◆ What you are asked to do ◆
Would you copy every line of the listing below that includes the word "chosen"?

◆ Given entries ◆
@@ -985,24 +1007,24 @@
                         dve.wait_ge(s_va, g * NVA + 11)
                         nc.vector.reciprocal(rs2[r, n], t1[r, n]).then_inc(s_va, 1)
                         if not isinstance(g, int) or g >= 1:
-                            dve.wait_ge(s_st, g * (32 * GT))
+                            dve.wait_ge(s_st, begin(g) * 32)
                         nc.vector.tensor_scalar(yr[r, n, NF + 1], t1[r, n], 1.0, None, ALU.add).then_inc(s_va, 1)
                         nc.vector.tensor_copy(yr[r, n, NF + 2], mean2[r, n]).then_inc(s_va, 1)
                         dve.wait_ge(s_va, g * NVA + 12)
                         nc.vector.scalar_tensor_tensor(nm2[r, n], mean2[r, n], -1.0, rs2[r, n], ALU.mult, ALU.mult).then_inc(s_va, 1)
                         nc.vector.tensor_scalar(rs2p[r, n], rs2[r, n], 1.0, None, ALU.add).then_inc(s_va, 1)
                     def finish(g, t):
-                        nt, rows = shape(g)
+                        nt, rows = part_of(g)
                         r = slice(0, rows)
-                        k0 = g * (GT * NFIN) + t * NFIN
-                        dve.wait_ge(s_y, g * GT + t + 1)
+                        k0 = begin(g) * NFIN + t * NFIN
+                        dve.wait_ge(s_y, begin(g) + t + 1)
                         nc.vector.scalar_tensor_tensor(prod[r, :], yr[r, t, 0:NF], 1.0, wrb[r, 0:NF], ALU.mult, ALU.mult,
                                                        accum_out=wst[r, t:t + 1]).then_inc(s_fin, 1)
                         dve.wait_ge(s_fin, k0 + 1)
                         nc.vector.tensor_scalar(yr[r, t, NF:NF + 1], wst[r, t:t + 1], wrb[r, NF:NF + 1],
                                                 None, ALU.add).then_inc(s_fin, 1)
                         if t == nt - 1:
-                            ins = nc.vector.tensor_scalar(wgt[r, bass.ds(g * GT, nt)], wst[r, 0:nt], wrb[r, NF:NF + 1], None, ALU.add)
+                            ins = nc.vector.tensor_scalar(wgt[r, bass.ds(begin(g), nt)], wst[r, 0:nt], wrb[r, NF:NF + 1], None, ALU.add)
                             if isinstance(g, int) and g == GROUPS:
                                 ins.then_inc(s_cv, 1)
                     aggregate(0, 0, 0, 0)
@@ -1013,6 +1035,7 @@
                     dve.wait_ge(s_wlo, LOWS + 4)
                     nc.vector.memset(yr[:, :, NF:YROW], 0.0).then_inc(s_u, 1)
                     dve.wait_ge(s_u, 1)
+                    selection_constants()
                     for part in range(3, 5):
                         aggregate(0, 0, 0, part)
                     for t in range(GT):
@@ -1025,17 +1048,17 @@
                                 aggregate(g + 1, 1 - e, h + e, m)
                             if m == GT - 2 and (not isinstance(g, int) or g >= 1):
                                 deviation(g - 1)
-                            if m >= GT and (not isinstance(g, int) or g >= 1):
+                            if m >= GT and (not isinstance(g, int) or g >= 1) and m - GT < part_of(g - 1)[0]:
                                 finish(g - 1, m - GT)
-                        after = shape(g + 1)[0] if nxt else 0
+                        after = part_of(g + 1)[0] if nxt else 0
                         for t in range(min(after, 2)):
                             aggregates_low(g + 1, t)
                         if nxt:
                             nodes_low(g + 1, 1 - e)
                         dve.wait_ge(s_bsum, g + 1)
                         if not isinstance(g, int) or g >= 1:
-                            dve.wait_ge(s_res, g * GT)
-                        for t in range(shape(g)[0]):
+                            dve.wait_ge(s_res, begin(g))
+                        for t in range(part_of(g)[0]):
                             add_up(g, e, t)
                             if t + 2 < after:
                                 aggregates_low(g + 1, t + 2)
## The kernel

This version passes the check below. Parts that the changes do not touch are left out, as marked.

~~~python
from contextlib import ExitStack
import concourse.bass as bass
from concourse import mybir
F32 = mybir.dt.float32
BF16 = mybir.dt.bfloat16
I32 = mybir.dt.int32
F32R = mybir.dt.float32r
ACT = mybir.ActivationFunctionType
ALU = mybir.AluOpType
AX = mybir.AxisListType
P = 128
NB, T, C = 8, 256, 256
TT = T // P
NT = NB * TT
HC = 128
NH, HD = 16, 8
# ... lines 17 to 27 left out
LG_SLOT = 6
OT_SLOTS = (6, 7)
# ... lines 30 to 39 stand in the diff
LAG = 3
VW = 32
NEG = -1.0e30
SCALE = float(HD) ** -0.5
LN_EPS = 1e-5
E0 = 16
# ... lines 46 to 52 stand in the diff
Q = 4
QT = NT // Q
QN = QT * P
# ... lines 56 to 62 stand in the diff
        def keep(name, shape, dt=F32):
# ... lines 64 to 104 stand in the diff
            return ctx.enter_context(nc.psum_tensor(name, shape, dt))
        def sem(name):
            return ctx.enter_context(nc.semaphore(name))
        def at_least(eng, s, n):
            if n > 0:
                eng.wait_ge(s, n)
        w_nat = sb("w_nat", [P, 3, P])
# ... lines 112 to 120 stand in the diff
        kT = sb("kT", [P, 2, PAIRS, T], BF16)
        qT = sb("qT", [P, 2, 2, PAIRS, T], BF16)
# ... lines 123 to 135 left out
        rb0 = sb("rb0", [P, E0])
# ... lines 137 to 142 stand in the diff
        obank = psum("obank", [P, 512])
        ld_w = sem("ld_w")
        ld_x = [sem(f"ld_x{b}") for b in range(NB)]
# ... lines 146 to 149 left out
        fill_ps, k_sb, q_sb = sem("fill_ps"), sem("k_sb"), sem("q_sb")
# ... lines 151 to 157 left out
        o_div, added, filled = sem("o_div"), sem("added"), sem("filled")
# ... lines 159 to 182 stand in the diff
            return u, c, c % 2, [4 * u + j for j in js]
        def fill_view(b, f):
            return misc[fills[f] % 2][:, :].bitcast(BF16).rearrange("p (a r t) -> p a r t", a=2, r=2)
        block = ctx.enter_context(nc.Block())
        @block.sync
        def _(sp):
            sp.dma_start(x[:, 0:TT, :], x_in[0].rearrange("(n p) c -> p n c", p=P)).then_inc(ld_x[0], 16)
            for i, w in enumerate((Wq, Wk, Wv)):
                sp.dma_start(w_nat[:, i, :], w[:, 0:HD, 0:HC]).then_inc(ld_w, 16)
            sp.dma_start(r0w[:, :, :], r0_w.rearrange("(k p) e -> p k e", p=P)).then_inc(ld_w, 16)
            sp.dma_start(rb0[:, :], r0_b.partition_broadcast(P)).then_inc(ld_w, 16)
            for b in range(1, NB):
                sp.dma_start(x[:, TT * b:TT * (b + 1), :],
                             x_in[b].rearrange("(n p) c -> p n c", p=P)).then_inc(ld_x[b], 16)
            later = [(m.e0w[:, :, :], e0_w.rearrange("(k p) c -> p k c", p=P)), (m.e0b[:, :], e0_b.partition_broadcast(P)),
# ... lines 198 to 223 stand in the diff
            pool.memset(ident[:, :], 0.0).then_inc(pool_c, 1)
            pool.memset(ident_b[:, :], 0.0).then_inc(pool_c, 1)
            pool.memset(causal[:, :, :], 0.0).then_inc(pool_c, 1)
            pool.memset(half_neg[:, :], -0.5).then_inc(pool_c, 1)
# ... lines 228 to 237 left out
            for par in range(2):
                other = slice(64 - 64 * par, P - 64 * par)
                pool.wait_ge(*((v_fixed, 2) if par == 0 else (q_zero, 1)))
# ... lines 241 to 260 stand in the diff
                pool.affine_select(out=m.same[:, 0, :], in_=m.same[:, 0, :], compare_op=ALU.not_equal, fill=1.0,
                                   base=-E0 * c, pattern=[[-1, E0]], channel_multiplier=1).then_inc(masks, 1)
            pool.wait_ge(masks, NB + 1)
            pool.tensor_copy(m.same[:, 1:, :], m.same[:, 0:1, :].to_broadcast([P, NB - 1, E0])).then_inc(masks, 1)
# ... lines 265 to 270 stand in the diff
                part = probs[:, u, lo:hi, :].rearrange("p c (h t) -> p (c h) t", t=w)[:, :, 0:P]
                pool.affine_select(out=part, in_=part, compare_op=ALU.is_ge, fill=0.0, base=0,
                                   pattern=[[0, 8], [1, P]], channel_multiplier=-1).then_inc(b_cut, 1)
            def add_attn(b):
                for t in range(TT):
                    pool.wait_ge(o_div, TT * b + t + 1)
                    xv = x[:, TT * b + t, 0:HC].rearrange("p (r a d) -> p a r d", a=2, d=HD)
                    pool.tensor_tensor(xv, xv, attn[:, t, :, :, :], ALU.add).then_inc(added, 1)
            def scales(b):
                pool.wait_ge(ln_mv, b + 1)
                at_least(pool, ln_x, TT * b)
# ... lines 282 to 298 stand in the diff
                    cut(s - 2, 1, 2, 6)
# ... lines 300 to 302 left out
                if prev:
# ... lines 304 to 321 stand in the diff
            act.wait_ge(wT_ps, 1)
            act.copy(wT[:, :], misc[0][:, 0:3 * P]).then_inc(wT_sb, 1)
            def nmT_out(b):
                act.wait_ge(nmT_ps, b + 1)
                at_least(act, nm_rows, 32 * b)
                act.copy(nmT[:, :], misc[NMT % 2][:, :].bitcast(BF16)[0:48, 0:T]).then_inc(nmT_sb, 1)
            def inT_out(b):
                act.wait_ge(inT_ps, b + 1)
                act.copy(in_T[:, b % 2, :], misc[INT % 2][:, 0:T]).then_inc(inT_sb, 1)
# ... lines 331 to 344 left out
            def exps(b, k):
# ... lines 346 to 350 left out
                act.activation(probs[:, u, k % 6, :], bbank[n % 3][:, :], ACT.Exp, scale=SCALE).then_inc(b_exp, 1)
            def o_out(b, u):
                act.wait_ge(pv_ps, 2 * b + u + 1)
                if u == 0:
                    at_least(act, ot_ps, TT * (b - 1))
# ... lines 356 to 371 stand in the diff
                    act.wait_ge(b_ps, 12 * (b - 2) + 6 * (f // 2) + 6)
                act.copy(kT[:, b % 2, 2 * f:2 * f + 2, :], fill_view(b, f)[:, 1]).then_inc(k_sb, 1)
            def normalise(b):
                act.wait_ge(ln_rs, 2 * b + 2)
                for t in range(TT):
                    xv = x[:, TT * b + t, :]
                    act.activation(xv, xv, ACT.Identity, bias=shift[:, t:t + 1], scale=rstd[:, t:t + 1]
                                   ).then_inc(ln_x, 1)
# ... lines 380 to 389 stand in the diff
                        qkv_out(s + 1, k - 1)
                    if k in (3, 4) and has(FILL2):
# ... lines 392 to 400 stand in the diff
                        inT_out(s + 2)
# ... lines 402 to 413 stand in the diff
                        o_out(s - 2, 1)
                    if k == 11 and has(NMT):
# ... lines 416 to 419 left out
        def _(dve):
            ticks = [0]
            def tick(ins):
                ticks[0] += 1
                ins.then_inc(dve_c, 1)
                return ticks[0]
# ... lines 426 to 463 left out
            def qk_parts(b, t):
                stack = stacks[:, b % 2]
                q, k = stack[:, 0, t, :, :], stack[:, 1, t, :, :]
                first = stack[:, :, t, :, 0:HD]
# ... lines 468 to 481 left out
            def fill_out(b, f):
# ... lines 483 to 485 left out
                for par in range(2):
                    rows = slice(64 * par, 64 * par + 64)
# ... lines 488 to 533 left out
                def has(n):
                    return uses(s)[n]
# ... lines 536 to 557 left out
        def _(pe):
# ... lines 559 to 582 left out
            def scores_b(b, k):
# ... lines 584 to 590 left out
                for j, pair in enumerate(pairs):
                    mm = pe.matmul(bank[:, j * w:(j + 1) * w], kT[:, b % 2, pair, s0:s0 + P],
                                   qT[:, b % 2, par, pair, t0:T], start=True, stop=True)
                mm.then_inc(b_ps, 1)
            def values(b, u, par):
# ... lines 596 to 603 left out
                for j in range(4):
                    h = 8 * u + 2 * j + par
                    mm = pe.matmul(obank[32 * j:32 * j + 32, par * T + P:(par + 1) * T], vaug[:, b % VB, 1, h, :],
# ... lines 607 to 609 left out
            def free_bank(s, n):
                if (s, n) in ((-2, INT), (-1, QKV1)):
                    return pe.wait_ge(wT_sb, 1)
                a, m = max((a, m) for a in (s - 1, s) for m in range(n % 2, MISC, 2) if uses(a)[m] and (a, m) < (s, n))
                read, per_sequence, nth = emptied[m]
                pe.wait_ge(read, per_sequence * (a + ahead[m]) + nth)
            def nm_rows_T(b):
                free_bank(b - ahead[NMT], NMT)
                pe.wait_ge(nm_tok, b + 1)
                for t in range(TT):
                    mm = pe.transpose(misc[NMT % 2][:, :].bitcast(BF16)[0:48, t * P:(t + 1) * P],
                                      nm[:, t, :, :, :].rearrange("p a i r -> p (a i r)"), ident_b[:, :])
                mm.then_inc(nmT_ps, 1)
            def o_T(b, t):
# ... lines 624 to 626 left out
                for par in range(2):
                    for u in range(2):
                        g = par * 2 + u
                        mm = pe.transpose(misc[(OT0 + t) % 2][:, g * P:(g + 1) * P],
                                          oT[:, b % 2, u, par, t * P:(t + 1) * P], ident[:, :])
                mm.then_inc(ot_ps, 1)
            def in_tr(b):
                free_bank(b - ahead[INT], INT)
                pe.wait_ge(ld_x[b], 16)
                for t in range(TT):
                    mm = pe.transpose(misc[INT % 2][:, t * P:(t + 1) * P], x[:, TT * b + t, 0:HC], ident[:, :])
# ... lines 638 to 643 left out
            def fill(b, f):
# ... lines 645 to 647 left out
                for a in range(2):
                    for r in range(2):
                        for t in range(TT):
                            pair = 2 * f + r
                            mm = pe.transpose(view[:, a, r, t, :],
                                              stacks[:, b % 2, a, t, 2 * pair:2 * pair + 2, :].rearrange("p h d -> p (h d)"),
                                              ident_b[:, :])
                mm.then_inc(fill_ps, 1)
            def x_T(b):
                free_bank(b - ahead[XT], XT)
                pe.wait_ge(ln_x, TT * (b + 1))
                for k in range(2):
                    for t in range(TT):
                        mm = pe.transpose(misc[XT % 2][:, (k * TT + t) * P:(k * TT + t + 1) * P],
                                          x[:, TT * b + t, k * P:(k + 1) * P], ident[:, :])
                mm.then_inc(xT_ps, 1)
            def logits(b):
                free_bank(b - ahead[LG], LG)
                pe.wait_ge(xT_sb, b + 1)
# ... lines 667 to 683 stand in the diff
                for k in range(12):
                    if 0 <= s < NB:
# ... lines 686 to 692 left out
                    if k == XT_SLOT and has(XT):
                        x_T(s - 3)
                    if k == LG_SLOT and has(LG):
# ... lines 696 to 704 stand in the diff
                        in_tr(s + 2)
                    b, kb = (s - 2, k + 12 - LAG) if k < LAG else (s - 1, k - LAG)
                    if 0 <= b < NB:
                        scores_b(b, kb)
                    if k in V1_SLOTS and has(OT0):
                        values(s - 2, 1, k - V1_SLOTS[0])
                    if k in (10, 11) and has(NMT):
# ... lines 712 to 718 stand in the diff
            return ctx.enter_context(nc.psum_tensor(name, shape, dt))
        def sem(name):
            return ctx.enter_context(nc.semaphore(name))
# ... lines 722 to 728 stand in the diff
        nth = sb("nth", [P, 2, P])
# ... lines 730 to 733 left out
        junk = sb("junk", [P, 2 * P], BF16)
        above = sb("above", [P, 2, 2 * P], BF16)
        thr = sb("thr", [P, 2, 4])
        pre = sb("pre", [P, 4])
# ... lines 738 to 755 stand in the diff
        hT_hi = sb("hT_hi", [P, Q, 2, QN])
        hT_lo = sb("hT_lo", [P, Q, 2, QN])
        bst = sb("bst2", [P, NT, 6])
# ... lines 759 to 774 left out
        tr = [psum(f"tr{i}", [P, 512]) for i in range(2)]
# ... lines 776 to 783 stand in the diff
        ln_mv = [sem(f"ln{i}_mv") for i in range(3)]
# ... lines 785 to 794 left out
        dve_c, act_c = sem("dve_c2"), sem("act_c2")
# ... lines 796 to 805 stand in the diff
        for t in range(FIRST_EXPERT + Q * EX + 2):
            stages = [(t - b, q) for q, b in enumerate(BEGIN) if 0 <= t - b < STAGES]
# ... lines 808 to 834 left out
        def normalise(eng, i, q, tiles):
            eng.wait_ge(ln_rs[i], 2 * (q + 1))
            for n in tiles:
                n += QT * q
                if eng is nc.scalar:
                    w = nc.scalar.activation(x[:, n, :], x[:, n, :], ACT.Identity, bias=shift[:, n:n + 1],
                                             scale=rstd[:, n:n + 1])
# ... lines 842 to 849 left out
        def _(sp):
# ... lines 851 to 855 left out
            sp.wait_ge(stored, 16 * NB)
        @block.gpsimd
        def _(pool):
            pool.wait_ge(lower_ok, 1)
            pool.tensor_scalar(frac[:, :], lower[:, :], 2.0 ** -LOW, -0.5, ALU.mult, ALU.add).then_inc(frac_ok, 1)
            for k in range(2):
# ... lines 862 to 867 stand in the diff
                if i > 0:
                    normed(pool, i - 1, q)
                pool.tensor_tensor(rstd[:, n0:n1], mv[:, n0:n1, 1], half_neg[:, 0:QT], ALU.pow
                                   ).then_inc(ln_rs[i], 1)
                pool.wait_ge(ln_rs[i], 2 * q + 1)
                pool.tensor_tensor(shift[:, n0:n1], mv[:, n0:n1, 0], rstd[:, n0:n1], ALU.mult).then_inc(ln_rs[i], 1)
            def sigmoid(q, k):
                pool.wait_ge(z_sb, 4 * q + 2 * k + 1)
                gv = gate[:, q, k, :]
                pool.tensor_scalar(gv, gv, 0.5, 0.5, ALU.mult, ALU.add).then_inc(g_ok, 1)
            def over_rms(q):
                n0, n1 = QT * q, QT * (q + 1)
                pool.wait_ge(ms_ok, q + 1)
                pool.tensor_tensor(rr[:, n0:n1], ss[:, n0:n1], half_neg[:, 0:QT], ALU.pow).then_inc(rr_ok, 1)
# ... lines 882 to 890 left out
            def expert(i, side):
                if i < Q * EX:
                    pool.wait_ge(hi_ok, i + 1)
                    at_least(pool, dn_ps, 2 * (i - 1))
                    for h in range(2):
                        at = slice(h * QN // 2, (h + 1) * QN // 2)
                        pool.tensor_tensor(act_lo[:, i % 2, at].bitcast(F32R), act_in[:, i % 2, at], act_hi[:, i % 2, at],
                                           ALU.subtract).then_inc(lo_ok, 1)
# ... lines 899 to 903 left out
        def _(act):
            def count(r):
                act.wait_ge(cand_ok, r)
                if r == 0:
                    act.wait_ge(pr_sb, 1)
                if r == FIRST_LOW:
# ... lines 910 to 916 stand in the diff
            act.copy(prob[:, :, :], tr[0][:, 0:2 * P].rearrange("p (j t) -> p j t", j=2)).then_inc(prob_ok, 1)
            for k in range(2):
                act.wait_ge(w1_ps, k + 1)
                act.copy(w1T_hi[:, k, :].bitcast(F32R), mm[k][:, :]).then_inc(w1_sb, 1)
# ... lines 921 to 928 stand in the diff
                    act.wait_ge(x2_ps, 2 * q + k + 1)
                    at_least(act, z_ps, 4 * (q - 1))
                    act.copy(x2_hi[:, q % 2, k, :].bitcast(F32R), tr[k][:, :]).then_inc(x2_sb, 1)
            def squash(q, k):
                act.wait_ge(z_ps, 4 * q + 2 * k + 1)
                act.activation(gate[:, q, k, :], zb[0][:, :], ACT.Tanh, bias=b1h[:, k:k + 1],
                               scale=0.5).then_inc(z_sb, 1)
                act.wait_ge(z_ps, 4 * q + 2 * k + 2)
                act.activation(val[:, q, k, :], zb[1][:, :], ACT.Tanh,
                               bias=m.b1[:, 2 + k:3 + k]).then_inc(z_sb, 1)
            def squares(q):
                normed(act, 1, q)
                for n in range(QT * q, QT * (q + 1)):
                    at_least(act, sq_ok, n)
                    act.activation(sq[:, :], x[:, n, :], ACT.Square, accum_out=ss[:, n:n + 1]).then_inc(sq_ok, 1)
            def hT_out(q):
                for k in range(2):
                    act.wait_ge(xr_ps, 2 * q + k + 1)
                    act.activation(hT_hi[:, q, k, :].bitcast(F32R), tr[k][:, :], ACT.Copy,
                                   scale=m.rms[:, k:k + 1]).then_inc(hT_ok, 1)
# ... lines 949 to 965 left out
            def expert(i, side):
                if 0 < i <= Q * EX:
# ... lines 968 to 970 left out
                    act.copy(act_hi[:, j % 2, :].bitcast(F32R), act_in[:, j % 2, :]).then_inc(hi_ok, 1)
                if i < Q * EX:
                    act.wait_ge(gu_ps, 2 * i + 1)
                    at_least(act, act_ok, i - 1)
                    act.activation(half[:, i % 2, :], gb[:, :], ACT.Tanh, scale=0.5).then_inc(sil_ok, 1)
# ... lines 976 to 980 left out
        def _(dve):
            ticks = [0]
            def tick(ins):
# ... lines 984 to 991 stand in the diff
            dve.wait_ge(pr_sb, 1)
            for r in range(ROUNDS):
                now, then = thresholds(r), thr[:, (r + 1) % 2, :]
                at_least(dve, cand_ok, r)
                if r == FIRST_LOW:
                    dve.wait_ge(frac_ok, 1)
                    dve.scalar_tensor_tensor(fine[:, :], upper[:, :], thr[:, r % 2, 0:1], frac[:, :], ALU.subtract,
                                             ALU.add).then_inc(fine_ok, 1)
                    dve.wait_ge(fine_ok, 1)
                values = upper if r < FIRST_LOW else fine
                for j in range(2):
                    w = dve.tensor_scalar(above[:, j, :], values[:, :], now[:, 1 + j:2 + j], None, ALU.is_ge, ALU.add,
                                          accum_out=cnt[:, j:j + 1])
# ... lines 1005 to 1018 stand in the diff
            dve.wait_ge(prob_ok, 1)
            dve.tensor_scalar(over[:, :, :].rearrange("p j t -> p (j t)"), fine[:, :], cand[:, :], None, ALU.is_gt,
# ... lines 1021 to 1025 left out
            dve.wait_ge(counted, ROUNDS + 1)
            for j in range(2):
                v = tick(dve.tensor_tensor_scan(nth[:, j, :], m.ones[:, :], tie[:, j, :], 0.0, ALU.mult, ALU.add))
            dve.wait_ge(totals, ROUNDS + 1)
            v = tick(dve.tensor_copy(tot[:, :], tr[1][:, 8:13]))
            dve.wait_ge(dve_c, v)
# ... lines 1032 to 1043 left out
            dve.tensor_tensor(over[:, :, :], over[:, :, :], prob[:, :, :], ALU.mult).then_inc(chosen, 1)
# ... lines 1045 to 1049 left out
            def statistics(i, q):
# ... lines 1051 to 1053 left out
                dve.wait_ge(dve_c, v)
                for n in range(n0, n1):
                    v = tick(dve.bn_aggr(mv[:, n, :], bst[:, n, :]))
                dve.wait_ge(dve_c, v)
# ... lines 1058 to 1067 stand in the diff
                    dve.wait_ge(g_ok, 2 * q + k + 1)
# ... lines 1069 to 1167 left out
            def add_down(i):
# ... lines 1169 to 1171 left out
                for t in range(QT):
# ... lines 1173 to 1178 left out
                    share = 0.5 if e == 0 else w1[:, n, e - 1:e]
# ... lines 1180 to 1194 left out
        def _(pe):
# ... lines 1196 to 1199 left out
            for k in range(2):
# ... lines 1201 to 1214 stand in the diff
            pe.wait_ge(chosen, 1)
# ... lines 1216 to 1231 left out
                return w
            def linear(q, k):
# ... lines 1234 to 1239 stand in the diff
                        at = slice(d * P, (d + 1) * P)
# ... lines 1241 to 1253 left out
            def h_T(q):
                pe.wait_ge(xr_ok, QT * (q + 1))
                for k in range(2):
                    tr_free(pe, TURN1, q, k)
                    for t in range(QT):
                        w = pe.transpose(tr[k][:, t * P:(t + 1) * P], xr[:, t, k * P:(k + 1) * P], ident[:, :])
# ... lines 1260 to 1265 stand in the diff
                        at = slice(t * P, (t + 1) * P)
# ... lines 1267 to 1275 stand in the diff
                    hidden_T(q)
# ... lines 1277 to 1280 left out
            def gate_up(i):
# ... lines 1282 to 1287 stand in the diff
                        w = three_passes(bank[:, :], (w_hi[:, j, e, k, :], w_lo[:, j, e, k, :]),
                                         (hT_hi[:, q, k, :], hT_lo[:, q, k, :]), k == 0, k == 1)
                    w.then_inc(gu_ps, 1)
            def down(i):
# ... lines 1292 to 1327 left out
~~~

◆ Your solution ◆
            dve.tensor_tensor(over[:, :, :], over[:, :, :], prob[:, :, :], ALU.mult).then_inc(chosen, 1)
            pe.wait_ge(chosen, 1)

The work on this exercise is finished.